Таким образом, император был темно-рыжим с голубыми глазами. Куда-то растворился «белый человек». А какая была концепция! «Ах, милый, милый…» — как писал Пушкин Вяземскому. Ах, Анна Андреевна, Анна Андреевна… Возможно, стоило обратить внимание на то, что Дмитриев-Мамонов писал записки не своим почерком. Признак ли это раздвоения личности, где одна половина совсем подавила другую, или одержимости, как скажет верующий человек? Но в любом случае — не здорового сознания.
Для сознания, погруженного в мистику, как у Дмитриева-Мамонова, непросто было каждый день наблюдать из окна дворца Знаменский храм. Эта церковь была возведена в имении Дубровицы в 1690 году итальянскими мастерами[555]. Она построена в виде башни с короной и сильно отдает католическими традициями. Облик Знаменской церкви напоминает башню на 16-й карте таро, которую принято именовать Вавилонской или Молнией, символизирующей, кроме прочего, внезапное безумие.

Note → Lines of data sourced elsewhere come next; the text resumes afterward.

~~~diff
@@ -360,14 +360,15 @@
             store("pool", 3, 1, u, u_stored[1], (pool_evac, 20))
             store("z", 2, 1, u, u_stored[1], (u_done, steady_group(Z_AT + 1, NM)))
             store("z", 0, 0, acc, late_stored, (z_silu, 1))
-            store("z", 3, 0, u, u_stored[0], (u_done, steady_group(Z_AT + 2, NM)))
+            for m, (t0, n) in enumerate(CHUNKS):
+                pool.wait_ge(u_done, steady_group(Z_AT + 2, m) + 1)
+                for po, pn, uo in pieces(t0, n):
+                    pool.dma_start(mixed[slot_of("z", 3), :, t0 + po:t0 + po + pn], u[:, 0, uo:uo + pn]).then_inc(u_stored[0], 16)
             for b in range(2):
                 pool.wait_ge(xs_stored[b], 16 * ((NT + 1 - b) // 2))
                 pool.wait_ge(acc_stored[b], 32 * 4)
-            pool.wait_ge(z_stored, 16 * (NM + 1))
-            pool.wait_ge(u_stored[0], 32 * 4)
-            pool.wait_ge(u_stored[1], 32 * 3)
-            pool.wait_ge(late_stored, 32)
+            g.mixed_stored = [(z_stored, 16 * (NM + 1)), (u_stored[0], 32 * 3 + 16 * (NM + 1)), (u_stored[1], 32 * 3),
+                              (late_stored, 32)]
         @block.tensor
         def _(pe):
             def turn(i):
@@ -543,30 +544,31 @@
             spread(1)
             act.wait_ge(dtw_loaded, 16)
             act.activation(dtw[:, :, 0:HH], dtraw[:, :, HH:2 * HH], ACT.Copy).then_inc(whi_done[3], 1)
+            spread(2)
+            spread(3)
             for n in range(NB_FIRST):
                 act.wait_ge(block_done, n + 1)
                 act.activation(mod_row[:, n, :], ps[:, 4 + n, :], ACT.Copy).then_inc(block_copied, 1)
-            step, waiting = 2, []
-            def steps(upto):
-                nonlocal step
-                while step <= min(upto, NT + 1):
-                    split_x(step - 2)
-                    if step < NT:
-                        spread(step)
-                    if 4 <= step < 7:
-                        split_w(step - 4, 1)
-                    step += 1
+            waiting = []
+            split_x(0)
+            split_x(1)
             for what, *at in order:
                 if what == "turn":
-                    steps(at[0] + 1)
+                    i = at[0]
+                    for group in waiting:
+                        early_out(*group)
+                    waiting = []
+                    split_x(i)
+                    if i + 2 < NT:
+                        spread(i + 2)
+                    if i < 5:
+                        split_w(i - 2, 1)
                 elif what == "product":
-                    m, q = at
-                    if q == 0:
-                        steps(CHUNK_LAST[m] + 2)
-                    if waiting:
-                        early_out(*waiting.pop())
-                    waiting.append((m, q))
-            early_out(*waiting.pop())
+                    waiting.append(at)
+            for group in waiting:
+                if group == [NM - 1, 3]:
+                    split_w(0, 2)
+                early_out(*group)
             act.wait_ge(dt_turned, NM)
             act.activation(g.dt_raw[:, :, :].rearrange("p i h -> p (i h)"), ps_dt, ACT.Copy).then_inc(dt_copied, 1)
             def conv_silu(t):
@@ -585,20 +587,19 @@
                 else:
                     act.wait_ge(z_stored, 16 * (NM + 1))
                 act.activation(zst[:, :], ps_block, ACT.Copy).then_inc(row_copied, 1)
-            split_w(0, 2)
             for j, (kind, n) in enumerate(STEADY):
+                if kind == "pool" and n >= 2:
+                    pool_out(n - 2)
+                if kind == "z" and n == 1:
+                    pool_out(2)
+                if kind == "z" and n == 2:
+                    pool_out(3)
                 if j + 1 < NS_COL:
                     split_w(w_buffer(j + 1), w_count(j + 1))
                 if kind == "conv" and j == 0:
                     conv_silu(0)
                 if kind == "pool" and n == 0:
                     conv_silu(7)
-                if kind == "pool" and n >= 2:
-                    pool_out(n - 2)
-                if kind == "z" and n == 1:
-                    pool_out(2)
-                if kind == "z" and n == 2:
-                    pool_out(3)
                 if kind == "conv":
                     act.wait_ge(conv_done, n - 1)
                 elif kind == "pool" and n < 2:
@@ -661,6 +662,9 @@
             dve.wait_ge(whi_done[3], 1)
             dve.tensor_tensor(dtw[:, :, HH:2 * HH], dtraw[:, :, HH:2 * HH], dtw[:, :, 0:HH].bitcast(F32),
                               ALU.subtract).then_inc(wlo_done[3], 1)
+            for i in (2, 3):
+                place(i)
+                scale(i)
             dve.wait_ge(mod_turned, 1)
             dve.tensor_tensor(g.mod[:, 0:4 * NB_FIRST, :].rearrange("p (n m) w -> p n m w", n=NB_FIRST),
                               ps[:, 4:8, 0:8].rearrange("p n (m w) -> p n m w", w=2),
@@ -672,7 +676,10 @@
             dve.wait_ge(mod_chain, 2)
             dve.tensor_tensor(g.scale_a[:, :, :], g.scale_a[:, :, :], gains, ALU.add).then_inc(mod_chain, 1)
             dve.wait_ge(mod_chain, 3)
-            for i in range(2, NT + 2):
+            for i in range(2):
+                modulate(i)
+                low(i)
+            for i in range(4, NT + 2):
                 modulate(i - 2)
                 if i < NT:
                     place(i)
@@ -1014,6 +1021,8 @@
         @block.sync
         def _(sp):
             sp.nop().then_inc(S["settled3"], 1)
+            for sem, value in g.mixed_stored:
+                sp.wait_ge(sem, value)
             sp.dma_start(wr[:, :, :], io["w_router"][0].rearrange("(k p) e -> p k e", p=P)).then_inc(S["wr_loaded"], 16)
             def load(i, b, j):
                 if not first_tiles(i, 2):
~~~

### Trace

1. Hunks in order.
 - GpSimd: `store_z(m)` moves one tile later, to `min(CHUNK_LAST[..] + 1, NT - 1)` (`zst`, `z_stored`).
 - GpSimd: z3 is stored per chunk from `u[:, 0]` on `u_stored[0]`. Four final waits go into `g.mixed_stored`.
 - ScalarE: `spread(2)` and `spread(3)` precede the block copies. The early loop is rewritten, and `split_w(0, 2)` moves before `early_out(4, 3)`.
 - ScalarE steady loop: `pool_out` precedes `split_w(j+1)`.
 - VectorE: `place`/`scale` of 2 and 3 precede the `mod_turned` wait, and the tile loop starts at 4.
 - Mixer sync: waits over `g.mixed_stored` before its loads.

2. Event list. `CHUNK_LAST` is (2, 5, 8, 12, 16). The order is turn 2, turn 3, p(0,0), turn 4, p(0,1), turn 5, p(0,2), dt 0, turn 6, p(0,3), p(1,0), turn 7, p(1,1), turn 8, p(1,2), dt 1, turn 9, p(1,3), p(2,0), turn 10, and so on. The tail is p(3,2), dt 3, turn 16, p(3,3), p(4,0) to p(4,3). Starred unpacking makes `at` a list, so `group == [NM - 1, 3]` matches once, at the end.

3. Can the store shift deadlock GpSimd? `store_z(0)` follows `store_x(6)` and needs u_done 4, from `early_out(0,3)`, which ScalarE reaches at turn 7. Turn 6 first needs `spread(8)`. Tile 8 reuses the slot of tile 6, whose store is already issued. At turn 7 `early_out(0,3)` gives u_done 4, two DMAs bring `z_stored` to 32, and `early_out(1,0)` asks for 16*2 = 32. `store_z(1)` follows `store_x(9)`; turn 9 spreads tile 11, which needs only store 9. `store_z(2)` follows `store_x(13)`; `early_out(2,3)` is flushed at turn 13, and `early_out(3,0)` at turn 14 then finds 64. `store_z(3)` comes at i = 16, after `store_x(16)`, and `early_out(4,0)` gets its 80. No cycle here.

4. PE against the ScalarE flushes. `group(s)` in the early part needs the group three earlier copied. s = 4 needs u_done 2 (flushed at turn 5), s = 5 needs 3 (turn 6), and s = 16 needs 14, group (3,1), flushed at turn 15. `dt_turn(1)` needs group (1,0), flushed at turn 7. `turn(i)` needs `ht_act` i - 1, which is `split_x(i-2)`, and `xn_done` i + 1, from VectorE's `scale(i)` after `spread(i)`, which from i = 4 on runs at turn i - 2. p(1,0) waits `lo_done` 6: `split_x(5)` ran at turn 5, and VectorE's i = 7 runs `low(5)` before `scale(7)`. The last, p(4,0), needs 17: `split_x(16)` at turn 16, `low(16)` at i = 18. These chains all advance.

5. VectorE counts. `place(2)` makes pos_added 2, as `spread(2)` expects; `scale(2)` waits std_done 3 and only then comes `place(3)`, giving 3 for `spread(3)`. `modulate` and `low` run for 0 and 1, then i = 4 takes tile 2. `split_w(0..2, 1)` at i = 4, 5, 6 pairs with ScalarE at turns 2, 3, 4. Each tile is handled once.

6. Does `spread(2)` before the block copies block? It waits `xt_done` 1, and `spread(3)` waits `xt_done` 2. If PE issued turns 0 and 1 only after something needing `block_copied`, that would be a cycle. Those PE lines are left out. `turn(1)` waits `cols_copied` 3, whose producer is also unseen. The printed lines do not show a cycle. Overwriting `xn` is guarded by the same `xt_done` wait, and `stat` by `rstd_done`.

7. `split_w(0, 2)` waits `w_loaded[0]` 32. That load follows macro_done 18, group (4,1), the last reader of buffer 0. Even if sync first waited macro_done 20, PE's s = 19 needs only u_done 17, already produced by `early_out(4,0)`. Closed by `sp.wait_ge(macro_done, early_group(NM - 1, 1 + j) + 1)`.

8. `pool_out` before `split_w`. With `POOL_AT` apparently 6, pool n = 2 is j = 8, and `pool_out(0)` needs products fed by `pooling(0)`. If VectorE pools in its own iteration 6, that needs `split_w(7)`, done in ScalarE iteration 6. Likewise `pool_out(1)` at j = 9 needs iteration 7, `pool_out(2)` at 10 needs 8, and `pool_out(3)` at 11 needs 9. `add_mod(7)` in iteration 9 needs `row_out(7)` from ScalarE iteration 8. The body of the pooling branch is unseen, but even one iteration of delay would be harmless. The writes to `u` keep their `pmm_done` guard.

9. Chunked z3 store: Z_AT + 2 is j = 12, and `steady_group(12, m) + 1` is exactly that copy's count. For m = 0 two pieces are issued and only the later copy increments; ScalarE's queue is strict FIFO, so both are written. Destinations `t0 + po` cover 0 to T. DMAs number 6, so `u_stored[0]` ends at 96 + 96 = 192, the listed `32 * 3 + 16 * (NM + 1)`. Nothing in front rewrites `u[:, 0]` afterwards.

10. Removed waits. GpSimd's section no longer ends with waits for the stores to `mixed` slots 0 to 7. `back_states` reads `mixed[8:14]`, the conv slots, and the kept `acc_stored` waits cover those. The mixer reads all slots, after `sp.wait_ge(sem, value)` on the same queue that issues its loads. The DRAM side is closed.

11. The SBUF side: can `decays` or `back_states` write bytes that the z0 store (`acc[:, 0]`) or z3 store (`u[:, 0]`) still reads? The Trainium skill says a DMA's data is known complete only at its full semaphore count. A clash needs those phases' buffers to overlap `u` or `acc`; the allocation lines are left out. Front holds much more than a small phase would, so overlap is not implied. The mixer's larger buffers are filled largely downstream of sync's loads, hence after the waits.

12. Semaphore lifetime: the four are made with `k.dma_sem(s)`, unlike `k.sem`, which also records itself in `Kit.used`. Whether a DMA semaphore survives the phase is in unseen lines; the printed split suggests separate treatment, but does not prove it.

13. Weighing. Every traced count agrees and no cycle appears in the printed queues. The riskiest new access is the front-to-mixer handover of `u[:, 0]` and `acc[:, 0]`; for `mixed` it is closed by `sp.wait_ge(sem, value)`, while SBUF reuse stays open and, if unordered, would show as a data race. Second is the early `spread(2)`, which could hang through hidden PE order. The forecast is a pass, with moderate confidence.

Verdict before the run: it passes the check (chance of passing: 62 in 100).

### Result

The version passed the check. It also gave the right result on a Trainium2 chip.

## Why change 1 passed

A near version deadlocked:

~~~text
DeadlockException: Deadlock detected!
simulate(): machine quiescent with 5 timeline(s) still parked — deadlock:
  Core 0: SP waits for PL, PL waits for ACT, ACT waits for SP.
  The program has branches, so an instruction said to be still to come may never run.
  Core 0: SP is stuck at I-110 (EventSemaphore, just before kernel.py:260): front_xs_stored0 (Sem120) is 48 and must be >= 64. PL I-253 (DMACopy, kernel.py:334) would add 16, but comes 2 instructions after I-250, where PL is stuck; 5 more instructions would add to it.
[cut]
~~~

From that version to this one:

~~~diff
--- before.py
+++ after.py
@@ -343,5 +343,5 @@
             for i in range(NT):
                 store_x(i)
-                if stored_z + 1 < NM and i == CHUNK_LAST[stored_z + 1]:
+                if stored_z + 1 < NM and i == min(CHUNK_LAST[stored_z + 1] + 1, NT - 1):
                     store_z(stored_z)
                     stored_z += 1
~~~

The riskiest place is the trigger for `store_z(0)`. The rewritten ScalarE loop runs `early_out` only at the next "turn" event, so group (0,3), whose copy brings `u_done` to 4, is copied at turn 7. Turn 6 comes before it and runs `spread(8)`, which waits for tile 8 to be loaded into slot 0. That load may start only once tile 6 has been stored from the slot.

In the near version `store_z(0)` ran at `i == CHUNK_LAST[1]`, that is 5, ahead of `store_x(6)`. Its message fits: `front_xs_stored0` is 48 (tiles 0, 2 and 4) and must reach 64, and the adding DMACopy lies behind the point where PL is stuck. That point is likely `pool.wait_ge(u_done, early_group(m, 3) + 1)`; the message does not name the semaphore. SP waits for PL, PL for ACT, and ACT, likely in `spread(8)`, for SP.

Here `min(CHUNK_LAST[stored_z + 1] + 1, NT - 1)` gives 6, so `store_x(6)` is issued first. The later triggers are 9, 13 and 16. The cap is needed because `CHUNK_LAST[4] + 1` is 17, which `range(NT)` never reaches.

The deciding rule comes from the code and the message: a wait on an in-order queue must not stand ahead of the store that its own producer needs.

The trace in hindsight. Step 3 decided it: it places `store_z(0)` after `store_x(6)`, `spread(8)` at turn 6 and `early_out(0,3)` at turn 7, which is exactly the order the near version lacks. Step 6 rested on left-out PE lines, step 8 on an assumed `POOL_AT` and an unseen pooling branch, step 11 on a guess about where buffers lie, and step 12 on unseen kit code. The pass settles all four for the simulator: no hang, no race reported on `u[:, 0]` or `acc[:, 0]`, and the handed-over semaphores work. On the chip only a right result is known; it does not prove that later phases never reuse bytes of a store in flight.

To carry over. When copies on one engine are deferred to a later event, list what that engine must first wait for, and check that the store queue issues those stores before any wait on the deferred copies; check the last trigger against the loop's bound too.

Нельзя не согласиться с мнением, что повесть об игроках с самого начала предполагала отсылки к недавним событиям 14 декабря и к образу императора. Однако и замысел, и трактовки героев с годами развивались. Развивалась и форма помешательства: от идеи внезапного потрясения поэт перешел к описанию длинной цепи событий, происходящих с человеком, предрасположенным к сумасшествию. Ведь и молния бьет не во всякого. «Виноватого пуля сыщет». Трещина возникает в том сознании, которое уже показывает признаки болезни.
Был ли предрасположен государь? Несомненно.